Newton's Laws of Motion

Newton's Laws of Motion

Newton's laws of motion are the foundation of classical mechanics, describing the relationship between the motion of an object and the forces acting on it.

Force and Mass

• Force: An interaction that causes an object to accelerate (a push or a pull). It is a vector quantity.
• Mass: A measure of an object's inertia, or resistance to changes in motion. It is a scalar quantity.

Newton's First Law (Law of Inertia)

An object at rest stays at rest, and an object in motion stays in motion with the same speed and in the same direction unless acted upon by an unbalanced force. $\sum \mathbf{F} = 0 \implies \mathbf{a} = 0$

Newton's Second Law

The acceleration of an object is directly proportional to the net force acting on it and inversely proportional to its mass. $\sum \mathbf{F} = m \mathbf{a}$ where $\sum \mathbf{F}$ is the vector sum of all forces.

Engineering Context: In structural engineering, we often deal with static equilibrium where $\mathbf{a} = 0$, so $\sum \mathbf{F} = 0$. This is the basis for analyzing trusses and beams. The National Structural Code of the Philippines (NSCP) 2015 defines various load combinations (Dead Loads, Live Loads, Earthquake Loads) that structures must resist to maintain this equilibrium.

Newton's Third Law

For every action, there is an equal and opposite reaction. $\mathbf{F}_{AB} = -\mathbf{F}_{BA}$ This means forces always occur in pairs.

Applications of Newton's Laws

To apply Newton's laws, we typically use Free Body Diagrams (FBD).

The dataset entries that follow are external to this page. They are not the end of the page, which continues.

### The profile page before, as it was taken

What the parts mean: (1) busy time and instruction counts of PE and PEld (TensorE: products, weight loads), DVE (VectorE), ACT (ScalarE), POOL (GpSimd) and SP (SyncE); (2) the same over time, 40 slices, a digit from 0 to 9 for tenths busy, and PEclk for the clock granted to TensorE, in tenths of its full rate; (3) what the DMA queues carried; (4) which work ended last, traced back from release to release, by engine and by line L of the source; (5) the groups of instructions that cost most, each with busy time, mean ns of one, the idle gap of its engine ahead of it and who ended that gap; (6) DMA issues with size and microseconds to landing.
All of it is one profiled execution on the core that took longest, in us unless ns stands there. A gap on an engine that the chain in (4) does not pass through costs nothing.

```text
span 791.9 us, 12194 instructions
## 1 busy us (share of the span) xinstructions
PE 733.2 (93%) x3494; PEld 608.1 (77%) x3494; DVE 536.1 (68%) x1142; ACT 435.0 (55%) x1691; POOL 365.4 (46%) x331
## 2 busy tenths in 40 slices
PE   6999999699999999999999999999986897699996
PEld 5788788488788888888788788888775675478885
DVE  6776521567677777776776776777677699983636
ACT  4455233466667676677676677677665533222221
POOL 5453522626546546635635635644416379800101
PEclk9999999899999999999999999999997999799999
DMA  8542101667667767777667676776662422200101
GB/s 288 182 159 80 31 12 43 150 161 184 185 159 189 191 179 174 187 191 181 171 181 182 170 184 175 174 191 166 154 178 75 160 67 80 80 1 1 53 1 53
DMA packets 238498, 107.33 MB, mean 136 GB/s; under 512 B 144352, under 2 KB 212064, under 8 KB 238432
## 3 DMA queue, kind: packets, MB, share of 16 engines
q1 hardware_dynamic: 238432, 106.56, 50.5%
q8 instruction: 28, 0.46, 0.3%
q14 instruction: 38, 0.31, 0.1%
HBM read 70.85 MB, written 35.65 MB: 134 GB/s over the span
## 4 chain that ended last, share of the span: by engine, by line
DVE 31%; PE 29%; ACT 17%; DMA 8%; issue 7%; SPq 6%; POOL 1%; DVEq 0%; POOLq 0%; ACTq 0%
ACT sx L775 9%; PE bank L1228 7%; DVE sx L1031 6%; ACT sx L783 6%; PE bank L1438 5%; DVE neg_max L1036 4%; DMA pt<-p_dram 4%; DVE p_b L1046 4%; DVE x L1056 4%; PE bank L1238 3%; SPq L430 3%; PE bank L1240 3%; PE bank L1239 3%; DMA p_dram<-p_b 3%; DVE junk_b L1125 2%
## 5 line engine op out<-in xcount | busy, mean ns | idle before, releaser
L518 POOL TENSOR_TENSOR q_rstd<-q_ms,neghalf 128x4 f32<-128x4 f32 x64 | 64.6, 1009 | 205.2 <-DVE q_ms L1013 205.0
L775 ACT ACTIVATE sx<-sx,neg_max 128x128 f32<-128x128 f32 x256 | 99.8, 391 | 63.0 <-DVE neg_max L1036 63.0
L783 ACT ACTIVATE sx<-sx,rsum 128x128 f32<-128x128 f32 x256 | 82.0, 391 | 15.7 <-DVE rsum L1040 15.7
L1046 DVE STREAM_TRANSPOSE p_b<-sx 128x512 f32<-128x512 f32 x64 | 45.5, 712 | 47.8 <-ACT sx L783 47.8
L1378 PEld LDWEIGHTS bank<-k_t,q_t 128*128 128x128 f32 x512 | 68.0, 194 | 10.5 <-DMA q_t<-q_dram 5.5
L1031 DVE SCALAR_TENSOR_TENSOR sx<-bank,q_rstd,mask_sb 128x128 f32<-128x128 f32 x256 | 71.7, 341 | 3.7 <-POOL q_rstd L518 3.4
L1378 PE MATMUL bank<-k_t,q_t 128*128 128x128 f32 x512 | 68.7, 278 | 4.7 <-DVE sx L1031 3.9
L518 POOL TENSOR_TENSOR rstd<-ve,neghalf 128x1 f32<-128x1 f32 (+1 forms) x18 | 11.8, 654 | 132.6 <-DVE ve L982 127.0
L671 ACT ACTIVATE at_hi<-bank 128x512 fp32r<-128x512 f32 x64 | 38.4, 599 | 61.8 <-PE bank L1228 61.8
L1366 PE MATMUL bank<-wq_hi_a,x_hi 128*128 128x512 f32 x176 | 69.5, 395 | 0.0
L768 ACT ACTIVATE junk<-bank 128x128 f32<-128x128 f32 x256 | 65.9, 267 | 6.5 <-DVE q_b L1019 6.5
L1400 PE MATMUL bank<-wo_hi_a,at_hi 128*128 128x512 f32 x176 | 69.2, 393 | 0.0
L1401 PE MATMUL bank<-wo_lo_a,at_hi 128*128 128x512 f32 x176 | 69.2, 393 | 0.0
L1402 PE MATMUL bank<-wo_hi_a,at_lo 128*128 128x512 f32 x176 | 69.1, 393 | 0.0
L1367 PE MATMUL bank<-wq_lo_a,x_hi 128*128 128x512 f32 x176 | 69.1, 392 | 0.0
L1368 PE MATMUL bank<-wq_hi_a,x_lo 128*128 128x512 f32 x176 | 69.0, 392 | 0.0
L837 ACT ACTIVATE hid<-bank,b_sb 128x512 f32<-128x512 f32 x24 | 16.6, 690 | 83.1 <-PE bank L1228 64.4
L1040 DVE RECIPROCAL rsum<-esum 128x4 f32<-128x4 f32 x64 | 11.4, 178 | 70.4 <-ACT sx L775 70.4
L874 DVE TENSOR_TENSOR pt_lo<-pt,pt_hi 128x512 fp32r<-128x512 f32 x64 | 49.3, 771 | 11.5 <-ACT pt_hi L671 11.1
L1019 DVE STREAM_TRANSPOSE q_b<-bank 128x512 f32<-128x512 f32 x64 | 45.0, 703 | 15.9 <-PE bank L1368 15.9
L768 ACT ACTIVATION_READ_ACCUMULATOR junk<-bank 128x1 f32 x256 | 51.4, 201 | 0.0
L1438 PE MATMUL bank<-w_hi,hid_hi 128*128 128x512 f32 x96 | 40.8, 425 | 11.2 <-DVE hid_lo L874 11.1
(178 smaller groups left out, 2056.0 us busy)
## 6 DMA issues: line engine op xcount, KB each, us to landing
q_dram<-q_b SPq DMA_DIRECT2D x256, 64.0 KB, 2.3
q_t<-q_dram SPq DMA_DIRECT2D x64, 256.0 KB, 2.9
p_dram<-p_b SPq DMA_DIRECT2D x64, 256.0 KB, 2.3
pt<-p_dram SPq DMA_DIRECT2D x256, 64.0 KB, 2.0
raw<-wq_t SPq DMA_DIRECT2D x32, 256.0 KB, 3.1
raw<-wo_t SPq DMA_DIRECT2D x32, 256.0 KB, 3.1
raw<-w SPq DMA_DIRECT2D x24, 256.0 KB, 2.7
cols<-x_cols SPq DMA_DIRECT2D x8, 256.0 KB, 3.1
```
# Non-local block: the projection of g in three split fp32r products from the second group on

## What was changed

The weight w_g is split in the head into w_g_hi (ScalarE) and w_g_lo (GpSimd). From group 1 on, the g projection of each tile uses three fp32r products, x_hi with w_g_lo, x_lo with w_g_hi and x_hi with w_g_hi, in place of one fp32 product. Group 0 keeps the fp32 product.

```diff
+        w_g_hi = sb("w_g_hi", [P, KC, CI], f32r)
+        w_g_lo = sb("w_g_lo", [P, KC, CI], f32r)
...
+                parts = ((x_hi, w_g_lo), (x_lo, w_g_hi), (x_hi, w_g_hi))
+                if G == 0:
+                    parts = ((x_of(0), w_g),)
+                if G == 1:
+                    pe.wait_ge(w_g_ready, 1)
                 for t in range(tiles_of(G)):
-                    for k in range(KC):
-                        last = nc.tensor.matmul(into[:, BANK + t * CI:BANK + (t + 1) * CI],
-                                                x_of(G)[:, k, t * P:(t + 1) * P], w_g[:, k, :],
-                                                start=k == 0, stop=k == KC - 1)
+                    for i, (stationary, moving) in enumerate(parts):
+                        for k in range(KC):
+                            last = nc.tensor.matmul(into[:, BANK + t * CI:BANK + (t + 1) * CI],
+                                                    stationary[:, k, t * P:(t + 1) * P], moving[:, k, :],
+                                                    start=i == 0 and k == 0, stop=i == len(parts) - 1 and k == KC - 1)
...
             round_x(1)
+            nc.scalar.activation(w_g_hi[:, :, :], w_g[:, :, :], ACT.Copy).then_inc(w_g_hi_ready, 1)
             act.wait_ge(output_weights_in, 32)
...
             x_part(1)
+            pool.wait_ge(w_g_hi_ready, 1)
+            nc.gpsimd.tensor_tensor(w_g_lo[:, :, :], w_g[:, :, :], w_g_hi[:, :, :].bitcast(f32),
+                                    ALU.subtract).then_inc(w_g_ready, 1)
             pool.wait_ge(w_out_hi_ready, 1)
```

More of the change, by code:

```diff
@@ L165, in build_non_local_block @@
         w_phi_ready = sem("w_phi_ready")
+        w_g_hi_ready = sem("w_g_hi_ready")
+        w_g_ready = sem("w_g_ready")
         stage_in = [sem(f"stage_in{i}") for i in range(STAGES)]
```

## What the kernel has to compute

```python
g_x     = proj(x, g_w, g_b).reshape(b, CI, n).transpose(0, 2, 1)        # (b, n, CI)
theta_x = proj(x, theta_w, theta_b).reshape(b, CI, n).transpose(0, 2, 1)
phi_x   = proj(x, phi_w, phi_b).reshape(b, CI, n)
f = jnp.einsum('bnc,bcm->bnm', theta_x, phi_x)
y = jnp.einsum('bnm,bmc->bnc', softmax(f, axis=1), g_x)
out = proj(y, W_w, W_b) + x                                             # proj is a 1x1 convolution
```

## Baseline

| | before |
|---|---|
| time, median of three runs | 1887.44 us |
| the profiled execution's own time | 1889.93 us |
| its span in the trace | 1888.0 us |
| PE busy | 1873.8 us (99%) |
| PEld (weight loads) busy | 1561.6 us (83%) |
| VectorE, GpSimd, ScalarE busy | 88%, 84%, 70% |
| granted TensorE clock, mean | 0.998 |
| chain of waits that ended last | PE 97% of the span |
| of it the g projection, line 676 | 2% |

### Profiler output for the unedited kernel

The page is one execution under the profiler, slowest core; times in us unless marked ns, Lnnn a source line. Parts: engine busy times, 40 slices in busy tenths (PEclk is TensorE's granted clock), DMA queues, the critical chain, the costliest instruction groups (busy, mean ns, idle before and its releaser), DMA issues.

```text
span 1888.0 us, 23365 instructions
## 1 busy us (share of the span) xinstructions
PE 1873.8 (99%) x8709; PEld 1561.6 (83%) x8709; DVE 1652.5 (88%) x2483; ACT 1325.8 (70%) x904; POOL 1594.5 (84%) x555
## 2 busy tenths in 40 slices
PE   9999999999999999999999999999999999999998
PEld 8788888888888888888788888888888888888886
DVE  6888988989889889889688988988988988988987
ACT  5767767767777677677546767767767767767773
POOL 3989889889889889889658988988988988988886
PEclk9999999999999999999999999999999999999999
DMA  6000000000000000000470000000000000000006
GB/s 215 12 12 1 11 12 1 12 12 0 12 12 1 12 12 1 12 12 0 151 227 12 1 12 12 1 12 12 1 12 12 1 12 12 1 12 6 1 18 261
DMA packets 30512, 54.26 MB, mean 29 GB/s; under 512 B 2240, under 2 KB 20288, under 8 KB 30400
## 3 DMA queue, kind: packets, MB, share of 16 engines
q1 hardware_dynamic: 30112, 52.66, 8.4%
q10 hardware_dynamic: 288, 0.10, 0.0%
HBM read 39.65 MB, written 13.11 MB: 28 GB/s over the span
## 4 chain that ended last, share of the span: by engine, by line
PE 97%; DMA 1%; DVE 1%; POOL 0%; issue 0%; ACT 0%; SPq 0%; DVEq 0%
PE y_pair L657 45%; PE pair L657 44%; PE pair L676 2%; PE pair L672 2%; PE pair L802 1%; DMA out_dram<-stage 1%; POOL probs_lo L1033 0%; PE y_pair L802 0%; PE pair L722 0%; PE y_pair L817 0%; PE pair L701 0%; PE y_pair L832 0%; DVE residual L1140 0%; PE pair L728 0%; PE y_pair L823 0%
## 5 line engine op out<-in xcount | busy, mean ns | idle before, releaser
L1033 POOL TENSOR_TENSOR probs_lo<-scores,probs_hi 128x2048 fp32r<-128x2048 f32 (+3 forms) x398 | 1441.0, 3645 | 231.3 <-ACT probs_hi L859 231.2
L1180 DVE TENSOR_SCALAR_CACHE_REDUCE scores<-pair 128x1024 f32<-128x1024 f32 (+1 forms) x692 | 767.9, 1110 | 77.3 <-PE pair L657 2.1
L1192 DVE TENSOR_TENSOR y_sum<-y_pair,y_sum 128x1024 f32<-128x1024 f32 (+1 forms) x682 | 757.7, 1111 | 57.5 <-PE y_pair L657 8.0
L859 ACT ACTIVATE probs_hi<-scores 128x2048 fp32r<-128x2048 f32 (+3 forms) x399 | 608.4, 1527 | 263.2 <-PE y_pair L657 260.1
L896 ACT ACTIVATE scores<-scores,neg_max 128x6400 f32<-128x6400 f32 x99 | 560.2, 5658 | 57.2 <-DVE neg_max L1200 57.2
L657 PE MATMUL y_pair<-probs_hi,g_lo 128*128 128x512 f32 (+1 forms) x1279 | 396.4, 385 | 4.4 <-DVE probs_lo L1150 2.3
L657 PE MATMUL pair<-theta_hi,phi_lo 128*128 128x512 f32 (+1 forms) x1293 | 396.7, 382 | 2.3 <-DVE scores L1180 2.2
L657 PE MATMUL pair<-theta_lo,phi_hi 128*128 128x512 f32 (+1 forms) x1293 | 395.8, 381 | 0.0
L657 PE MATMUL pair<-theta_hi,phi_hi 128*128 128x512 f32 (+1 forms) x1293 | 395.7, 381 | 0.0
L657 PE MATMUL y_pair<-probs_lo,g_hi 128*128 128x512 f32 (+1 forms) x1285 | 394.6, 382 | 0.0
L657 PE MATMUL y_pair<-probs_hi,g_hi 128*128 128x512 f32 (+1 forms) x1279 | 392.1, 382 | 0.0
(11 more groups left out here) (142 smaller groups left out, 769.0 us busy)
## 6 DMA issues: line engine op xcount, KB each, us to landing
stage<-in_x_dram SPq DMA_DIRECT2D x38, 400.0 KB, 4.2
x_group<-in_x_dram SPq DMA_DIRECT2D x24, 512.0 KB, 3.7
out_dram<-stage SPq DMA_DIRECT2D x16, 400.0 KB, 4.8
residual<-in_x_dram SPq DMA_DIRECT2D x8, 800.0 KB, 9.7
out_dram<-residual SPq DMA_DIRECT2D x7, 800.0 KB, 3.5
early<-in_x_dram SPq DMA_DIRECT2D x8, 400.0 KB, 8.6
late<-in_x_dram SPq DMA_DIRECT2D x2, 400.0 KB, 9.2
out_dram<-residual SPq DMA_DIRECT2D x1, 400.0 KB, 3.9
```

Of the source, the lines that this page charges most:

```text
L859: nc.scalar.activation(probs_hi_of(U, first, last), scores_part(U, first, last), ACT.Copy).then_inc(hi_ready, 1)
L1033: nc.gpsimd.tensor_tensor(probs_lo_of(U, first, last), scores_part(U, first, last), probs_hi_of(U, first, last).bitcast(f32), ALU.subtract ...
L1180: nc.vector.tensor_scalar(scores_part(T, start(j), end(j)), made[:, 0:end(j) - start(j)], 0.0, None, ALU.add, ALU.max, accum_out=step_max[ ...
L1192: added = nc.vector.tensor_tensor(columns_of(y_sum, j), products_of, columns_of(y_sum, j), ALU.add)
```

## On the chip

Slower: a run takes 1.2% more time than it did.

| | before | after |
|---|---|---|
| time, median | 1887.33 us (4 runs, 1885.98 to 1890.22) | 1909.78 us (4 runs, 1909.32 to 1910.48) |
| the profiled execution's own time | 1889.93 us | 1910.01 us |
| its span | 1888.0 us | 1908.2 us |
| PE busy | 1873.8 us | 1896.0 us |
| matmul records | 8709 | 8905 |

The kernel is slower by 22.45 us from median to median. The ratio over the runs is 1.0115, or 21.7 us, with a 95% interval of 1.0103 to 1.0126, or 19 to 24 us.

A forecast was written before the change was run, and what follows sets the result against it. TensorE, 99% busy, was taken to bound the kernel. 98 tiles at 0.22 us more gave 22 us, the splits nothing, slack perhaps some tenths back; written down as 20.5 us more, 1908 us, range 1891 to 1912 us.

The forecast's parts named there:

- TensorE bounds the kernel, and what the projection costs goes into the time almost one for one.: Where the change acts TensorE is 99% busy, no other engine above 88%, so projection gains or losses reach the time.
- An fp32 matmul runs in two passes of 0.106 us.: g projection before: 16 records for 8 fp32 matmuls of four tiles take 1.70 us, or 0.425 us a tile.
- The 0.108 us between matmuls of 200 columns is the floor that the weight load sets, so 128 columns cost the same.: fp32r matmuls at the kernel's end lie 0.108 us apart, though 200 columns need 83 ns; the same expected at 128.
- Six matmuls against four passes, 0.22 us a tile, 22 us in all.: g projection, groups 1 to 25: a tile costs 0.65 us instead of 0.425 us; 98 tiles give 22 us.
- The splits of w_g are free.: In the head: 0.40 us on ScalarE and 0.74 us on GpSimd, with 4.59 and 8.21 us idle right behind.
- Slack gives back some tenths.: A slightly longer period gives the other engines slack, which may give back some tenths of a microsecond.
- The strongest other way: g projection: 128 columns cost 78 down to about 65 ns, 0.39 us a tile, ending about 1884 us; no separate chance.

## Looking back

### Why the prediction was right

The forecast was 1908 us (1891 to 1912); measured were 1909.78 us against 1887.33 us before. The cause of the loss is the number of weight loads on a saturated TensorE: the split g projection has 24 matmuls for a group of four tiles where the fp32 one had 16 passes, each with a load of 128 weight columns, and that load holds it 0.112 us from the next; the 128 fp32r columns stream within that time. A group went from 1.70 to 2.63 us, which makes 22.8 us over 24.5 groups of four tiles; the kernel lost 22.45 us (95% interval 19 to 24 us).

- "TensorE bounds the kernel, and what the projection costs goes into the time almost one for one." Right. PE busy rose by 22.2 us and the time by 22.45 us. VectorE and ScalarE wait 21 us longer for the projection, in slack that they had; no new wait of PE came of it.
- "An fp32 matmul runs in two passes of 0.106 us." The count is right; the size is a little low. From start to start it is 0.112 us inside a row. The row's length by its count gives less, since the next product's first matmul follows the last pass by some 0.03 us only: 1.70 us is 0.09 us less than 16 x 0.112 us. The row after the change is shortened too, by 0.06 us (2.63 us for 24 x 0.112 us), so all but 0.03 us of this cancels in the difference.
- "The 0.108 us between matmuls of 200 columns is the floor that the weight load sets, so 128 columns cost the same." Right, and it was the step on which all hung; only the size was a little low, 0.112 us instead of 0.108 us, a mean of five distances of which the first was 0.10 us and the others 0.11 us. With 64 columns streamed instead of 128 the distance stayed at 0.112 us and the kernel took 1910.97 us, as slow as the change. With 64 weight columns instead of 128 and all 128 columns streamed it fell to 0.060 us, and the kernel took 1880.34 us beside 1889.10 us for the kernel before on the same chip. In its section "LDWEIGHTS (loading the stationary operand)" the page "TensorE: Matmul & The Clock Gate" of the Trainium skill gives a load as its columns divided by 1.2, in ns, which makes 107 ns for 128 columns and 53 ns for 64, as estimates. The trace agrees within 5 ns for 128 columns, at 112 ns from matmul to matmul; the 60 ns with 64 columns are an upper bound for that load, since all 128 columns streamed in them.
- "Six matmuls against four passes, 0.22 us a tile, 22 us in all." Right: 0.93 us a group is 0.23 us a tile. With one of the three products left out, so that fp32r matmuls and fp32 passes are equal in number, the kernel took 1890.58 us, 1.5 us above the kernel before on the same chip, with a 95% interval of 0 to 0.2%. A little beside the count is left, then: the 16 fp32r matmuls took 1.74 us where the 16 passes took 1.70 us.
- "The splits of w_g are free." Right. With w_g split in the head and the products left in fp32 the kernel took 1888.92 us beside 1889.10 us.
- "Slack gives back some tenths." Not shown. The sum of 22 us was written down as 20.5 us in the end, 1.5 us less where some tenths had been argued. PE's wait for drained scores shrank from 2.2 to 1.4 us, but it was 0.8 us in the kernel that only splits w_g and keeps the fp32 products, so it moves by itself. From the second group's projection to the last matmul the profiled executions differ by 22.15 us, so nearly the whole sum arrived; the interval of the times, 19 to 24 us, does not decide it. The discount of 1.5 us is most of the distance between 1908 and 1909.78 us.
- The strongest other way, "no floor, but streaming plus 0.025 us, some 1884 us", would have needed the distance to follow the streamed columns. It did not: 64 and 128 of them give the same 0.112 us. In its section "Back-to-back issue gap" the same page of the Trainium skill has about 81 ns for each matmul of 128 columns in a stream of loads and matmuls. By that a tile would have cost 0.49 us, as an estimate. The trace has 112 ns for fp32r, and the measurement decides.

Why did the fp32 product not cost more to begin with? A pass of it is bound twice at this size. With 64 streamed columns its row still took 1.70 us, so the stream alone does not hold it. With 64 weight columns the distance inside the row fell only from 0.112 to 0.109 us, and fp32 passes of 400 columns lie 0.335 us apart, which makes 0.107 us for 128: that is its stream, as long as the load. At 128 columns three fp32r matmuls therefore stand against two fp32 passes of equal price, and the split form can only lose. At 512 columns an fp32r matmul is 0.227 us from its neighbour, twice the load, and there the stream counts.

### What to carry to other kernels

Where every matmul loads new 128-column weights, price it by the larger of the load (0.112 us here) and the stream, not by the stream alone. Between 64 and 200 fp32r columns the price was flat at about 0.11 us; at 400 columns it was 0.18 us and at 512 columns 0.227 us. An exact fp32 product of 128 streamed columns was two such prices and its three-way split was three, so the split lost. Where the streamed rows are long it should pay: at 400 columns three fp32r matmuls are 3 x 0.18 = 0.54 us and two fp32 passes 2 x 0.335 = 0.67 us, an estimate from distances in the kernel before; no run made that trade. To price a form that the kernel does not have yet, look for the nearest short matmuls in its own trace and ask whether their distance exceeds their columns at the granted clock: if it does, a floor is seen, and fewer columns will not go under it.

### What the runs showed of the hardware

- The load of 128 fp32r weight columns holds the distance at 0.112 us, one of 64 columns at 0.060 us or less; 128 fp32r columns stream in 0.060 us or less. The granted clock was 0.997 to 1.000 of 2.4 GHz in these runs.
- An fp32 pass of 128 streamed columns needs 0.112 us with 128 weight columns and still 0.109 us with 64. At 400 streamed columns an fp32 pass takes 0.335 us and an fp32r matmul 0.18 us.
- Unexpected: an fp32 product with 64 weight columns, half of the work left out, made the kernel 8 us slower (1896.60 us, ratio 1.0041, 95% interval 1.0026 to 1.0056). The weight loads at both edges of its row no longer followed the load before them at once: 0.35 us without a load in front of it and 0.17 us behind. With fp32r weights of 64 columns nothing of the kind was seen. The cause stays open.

An FBD shows all the forces acting on a single object.

Common Forces:

• Weight ($W$): The force of gravity. $W = mg$.
• Normal Force ($N$): The contact force exerted by a surface perpendicular to the object.
• Tension ($T$): The pulling force exerted by a string, rope, or cable.
• Friction ($f$): The force resisting relative motion between surfaces.

Friction and Drag

Friction

Friction is a force that opposes motion between two surfaces in contact.

• Static Friction ($f_s$): Prevents motion. $f_s \le \mu_s N$.
• Kinetic Friction ($f_k$): Acts during motion. $f_k = \mu_k N$.

where $\mu_s$ and $\mu_k$ are coefficients of static and kinetic friction, respectively.

Drag

Drag is the resistance force exerted by a fluid (liquid or gas) on an object moving through it. $D = \frac{1}{2} C \rho A v^2$ where:

• $C$ is the drag coefficient.
• $\rho$ is the fluid density.
• $A$ is the cross-sectional area.
• $v$ is the speed.

Drag is crucial in civil engineering for calculating wind loads on buildings and bridges (refer to NSCP 2015, Vol 1, Section 207 for Wind Loads).